### THE TASK
Repeat the stretch of entries below from the line with "1. The hunks in order." through the line with "one Exp over". Include both ends and add nothing.

### DATA SUPPLIED

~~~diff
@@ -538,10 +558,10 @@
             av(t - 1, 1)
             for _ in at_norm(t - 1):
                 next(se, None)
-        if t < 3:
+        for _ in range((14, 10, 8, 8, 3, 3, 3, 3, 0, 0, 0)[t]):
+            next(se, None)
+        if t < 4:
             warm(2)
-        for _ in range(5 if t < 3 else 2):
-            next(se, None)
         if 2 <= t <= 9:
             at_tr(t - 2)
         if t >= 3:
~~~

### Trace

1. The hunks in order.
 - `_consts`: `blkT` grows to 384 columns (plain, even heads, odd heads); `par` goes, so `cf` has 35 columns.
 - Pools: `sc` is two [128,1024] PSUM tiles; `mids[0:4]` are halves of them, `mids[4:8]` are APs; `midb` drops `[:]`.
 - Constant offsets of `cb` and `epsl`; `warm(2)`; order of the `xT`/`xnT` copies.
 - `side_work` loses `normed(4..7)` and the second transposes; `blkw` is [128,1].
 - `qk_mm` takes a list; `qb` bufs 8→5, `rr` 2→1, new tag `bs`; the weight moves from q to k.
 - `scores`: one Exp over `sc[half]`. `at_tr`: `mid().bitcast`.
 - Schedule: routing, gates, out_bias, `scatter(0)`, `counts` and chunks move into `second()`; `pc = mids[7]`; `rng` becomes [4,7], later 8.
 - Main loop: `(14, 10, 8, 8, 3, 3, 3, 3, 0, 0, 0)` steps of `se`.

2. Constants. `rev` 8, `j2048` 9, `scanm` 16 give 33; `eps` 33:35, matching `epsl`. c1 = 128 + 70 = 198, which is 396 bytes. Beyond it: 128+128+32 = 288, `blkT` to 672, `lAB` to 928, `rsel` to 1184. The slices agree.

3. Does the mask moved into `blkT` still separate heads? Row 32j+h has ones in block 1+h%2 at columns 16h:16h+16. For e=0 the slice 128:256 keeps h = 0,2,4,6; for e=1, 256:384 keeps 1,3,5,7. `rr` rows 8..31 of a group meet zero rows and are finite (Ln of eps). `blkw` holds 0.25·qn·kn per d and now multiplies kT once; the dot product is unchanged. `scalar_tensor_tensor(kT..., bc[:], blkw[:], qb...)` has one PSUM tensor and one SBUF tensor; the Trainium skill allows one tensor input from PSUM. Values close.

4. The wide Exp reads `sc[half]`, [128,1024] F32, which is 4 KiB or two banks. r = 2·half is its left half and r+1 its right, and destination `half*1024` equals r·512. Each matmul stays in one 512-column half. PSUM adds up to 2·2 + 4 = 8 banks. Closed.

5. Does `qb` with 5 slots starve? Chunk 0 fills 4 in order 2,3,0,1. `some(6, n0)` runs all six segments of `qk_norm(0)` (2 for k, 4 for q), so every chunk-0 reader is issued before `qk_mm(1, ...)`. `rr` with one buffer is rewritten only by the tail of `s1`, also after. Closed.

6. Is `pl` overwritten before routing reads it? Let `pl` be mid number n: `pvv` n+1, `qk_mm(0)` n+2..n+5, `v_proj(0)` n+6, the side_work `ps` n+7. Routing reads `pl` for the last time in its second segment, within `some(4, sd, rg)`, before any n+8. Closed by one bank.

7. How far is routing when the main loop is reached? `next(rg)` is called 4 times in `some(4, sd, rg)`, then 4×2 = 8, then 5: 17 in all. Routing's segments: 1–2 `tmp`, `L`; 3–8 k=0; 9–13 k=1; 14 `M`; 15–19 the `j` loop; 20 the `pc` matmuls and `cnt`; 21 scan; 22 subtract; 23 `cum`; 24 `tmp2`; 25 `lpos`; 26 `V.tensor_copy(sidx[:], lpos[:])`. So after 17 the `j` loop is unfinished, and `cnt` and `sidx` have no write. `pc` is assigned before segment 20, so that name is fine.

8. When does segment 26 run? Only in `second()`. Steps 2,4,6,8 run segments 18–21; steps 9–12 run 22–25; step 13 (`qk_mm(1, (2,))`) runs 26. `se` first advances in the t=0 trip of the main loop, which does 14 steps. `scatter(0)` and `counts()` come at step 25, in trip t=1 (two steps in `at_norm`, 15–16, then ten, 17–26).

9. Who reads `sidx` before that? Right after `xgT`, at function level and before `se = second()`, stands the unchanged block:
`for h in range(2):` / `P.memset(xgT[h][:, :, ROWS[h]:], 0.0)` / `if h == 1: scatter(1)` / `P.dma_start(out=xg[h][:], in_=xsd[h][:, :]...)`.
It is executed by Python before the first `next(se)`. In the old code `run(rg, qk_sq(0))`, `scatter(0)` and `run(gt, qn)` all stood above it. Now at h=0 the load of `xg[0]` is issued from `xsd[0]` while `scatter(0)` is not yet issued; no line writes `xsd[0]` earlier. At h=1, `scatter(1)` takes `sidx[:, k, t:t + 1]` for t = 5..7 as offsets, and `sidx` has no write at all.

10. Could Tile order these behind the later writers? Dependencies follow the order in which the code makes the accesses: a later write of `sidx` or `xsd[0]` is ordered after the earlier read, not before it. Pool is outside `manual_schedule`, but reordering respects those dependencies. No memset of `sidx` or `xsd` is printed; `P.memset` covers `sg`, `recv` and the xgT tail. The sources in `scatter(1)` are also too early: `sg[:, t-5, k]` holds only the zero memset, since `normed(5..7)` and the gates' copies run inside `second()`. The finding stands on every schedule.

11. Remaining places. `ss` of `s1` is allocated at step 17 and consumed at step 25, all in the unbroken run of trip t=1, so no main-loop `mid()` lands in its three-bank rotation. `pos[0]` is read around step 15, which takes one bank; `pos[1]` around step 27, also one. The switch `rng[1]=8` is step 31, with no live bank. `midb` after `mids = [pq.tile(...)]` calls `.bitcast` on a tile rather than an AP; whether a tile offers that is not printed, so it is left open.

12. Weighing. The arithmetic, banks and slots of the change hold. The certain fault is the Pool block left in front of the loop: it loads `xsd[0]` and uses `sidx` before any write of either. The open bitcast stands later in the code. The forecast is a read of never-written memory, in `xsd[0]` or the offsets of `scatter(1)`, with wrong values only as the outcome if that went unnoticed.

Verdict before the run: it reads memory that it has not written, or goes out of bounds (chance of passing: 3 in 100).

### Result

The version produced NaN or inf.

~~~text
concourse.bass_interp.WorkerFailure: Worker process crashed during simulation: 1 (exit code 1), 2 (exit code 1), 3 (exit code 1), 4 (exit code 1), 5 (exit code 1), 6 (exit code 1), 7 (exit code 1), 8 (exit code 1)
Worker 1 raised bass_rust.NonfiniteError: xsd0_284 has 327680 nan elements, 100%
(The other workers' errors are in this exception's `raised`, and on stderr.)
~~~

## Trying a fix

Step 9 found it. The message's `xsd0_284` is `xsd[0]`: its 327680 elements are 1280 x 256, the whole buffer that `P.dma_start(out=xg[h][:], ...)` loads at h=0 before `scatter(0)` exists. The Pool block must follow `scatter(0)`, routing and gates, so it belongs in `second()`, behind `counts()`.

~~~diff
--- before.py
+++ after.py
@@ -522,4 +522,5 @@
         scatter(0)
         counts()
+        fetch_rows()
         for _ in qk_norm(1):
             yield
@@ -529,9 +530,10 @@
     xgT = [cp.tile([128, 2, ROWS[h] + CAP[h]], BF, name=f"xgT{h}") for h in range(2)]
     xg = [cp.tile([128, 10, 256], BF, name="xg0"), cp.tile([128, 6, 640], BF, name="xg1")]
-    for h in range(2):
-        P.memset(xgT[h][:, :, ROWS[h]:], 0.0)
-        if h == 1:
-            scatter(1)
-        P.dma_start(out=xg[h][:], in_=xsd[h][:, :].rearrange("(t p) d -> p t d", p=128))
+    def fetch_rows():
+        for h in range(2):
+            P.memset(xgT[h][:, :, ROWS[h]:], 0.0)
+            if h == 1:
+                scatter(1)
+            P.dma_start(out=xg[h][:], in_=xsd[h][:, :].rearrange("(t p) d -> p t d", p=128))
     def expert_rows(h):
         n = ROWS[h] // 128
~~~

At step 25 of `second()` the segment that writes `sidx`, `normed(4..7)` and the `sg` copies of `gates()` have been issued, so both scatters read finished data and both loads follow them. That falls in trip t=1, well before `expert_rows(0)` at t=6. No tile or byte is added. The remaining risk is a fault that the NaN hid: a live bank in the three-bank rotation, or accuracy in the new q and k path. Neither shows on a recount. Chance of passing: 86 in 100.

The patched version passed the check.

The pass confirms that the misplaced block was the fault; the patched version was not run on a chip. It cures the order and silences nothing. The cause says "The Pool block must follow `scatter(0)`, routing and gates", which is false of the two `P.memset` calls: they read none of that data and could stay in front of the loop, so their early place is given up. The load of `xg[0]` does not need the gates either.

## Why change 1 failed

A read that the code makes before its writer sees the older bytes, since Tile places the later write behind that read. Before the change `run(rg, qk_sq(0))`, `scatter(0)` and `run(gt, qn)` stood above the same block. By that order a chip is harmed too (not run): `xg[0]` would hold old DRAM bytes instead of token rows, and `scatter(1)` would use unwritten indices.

### EXERCISE OUTPUT
1. The hunks in order.
 - `_consts`: `blkT` grows to 384 columns (plain, even heads, odd heads); `par` goes, so `cf` has 35 columns.
 - Pools: `sc` is two [128,1024] PSUM tiles; `mids[0:4]` are halves of them, `mids[4:8]` are APs; `midb` drops `[:]`.
 - Constant offsets of `cb` and `epsl`; `warm(2)`; order of the `xT`/`xnT` copies.
 - `side_work` loses `normed(4..7)` and the second transposes; `blkw` is [128,1].
 - `qk_mm` takes a list; `qb` bufs 8→5, `rr` 2→1, new tag `bs`; the weight moves from q to k.
 - `scores`: one Exp over `sc[half]`. `at_tr`: `mid().bitcast`.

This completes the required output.